Supplied data:
# # # # #

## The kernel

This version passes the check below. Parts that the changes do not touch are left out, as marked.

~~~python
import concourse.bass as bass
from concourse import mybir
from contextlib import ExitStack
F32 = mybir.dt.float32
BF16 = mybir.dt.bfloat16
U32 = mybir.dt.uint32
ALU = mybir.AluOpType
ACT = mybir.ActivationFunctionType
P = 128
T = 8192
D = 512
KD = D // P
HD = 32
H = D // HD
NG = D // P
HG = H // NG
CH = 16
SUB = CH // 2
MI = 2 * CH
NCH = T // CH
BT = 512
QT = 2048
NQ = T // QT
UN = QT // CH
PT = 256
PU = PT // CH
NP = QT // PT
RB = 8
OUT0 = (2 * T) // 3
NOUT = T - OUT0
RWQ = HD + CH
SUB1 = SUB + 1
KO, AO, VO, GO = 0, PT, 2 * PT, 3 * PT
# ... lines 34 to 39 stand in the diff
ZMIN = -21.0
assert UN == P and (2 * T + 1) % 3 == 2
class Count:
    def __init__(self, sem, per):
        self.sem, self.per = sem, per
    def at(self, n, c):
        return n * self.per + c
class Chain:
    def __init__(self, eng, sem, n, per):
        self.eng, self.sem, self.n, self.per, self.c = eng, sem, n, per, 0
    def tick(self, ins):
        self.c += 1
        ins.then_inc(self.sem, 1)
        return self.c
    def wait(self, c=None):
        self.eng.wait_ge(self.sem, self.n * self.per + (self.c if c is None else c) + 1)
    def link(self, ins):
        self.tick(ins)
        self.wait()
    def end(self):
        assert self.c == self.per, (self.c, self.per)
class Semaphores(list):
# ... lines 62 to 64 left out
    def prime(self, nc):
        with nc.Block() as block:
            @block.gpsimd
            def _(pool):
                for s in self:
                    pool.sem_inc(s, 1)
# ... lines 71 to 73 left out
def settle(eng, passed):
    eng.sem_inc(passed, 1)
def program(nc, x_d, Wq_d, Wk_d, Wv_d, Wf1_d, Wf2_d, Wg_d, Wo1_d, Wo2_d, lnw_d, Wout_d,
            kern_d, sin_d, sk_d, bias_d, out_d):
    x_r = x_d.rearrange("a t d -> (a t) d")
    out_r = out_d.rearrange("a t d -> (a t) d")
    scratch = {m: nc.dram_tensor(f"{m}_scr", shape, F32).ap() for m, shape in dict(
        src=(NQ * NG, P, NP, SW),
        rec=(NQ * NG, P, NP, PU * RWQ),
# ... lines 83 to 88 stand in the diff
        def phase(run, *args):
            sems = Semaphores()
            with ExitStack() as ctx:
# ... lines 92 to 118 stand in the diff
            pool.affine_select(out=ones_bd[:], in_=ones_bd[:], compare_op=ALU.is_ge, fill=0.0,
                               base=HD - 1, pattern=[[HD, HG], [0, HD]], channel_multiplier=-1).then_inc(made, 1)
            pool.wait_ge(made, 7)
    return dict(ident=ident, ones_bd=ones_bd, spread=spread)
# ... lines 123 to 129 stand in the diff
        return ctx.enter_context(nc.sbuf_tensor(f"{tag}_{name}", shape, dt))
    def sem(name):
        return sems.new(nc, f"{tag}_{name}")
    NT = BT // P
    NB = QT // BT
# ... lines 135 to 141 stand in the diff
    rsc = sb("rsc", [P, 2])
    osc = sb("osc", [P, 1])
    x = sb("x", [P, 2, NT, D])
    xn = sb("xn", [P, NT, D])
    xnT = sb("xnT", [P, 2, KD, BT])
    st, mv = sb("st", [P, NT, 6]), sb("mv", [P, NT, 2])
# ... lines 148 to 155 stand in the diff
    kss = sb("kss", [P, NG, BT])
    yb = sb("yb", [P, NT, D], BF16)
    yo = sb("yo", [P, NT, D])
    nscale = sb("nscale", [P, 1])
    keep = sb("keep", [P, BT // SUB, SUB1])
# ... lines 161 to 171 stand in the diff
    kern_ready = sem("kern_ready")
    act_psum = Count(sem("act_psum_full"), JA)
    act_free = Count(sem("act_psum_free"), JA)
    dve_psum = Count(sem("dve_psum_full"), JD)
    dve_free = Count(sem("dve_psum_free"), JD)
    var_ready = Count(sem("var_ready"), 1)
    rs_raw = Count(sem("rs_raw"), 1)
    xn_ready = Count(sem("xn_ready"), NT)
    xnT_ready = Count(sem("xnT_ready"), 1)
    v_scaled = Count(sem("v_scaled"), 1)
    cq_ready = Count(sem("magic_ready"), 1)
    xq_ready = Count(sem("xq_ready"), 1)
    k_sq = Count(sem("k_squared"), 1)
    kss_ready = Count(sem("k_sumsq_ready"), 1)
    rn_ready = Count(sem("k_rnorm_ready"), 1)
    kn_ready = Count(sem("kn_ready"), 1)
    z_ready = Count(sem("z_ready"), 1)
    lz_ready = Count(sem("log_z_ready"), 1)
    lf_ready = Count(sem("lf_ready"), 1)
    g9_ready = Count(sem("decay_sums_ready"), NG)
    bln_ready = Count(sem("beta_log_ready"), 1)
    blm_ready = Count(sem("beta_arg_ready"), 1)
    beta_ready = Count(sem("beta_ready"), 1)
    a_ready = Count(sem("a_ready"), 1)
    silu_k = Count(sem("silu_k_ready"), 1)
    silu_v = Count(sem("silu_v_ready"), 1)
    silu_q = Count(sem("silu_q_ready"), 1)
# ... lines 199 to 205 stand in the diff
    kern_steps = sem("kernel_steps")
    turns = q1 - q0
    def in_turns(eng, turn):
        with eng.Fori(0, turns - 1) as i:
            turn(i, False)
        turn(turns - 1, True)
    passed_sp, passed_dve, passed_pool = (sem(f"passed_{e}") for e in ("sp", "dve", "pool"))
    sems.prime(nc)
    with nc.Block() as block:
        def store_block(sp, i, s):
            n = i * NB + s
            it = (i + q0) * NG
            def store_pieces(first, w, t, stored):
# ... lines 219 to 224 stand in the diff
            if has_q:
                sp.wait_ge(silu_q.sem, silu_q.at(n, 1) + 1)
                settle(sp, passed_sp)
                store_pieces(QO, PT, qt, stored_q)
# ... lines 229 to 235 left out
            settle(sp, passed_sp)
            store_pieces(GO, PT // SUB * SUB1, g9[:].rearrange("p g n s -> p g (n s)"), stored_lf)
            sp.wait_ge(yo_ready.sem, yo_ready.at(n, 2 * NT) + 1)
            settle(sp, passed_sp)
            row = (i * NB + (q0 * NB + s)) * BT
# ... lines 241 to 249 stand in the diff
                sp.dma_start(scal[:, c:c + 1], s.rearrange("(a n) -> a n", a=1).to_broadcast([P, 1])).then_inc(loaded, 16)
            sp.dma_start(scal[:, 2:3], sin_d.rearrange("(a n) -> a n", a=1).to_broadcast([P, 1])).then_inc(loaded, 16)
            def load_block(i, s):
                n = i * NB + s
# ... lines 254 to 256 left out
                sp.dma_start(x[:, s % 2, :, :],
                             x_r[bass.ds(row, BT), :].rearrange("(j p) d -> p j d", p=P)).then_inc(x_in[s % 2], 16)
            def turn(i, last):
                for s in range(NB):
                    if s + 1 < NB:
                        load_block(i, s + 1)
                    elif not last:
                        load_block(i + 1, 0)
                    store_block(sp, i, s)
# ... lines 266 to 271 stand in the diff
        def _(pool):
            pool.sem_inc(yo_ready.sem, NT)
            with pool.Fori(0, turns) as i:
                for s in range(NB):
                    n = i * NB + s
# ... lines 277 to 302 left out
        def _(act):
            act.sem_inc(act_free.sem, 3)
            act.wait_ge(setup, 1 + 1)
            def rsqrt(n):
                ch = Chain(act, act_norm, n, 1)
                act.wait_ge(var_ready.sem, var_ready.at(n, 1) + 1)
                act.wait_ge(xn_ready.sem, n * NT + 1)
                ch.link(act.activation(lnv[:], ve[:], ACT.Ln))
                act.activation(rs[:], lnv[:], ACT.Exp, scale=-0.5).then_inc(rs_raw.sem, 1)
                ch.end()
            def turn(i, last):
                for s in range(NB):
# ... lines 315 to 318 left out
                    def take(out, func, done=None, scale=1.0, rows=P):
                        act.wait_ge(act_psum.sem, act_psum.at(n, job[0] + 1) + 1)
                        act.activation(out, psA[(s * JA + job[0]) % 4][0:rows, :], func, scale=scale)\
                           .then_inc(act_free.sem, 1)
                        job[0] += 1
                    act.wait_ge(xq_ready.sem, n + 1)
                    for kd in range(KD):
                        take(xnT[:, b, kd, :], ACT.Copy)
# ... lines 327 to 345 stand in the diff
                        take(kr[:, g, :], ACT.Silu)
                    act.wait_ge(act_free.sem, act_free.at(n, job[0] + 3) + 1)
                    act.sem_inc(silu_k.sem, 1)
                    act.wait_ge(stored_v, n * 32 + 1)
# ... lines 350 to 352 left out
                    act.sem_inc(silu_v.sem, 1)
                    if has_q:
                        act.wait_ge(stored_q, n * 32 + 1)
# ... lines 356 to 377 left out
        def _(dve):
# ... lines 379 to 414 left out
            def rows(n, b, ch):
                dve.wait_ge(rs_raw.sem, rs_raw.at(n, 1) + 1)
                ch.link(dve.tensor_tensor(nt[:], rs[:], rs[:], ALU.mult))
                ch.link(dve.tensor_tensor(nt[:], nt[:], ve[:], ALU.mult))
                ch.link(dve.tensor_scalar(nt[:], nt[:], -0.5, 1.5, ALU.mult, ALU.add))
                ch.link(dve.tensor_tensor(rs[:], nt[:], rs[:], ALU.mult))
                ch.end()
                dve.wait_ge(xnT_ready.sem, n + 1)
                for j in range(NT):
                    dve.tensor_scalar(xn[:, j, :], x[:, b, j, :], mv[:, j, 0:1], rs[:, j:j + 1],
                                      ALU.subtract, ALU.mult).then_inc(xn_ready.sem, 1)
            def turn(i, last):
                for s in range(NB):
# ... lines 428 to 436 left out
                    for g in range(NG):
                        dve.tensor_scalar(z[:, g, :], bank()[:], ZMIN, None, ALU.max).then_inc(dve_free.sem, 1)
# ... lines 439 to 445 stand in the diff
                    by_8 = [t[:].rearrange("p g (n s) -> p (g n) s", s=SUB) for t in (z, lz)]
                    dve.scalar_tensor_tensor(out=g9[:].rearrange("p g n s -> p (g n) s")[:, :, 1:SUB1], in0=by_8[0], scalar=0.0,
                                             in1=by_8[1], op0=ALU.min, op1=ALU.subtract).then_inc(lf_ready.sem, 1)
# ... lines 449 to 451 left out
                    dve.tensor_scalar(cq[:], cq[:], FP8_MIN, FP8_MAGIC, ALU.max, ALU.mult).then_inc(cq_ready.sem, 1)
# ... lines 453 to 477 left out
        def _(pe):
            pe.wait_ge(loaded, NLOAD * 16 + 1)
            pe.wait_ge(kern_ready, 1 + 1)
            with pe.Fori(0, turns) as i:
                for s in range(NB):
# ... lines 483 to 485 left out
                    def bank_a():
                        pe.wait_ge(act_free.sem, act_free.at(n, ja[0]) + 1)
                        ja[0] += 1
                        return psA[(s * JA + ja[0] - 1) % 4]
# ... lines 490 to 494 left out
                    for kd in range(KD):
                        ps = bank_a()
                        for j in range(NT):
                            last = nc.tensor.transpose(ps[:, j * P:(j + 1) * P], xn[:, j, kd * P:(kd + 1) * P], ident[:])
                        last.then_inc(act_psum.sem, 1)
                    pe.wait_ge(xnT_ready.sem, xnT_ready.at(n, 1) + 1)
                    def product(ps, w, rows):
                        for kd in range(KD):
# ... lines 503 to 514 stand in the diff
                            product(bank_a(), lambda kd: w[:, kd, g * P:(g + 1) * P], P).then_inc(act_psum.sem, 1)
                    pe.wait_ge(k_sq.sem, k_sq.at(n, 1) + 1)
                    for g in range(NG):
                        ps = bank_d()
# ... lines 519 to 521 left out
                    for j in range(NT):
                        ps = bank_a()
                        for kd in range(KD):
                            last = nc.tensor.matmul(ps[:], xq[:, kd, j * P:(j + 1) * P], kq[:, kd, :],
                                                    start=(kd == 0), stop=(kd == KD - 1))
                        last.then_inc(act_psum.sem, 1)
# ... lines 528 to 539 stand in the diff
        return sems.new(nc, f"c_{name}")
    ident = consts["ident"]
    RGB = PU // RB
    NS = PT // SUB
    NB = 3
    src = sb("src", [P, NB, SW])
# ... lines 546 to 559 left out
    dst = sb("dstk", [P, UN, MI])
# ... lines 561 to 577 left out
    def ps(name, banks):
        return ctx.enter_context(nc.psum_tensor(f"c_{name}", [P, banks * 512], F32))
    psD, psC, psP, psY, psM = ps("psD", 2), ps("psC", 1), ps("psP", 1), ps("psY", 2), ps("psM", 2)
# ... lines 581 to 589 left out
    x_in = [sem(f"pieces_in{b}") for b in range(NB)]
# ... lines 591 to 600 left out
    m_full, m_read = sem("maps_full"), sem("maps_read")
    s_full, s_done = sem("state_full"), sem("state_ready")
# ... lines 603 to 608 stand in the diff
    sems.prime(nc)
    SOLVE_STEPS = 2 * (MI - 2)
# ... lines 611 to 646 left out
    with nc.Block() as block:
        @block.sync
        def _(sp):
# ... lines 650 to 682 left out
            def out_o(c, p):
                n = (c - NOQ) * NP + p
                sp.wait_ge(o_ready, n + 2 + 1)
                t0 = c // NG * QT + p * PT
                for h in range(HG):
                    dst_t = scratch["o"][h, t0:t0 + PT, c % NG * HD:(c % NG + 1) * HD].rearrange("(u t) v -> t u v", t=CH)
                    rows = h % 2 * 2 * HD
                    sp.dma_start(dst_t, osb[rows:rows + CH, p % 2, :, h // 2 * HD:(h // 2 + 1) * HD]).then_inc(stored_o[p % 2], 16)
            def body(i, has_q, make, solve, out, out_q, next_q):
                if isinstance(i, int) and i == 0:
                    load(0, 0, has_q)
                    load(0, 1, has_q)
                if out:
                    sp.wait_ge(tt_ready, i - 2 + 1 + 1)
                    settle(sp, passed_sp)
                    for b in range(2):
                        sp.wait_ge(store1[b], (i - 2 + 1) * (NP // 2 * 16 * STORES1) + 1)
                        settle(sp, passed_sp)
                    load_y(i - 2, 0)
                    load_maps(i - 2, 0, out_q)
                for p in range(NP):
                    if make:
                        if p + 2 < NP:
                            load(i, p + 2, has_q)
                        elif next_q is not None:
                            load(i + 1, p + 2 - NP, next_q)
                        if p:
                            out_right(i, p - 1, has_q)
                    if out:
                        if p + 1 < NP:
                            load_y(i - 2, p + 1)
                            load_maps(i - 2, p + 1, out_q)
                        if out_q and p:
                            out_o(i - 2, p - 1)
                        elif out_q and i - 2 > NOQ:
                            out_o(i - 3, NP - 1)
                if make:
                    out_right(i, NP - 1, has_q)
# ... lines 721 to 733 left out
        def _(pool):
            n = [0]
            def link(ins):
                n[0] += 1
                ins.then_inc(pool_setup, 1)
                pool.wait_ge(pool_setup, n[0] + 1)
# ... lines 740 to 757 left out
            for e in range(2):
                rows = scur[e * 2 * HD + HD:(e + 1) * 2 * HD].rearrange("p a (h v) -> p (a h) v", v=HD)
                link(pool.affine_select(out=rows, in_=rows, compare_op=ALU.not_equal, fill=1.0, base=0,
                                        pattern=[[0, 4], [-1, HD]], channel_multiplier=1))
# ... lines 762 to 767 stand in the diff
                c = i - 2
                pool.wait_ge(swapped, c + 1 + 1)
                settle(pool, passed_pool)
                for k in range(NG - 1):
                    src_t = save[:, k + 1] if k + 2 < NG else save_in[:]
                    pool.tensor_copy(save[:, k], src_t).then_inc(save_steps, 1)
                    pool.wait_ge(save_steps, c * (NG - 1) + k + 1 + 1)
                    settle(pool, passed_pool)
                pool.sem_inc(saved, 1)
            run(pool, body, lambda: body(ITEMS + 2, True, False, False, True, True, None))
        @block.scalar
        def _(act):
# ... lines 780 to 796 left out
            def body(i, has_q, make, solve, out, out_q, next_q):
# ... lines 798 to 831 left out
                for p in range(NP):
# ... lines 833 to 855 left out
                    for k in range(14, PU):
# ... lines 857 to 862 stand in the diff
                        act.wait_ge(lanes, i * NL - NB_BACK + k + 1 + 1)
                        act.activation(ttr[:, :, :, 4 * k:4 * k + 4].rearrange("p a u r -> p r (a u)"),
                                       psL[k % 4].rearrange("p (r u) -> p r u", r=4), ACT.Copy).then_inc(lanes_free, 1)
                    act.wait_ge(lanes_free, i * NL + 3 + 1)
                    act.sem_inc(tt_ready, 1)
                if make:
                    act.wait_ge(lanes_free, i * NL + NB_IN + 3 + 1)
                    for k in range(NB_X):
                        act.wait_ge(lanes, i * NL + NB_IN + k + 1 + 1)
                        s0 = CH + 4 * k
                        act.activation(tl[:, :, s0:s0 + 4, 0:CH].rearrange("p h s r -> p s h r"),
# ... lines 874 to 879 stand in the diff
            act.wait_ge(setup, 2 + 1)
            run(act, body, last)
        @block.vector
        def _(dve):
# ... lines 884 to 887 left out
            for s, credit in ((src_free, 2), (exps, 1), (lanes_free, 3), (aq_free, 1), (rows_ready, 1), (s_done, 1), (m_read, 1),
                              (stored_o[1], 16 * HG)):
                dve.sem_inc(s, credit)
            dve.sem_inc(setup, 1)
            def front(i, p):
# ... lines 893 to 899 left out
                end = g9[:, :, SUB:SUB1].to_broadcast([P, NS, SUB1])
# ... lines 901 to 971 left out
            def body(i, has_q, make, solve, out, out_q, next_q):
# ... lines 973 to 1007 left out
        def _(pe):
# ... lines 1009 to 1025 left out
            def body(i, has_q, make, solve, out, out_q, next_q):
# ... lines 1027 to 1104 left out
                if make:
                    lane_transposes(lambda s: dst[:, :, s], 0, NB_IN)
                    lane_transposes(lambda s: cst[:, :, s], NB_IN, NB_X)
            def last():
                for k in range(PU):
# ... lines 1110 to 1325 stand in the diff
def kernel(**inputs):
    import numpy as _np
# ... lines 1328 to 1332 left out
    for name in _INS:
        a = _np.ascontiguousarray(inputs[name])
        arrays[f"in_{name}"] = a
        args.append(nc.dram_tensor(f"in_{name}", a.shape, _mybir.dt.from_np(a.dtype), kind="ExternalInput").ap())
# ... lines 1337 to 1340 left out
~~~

# # # # #

About this exercise:
Within the entries above, find every line where the string "ExitStack" occurs, and copy it.

Result:
from contextlib import ExitStack
            with ExitStack() as ctx:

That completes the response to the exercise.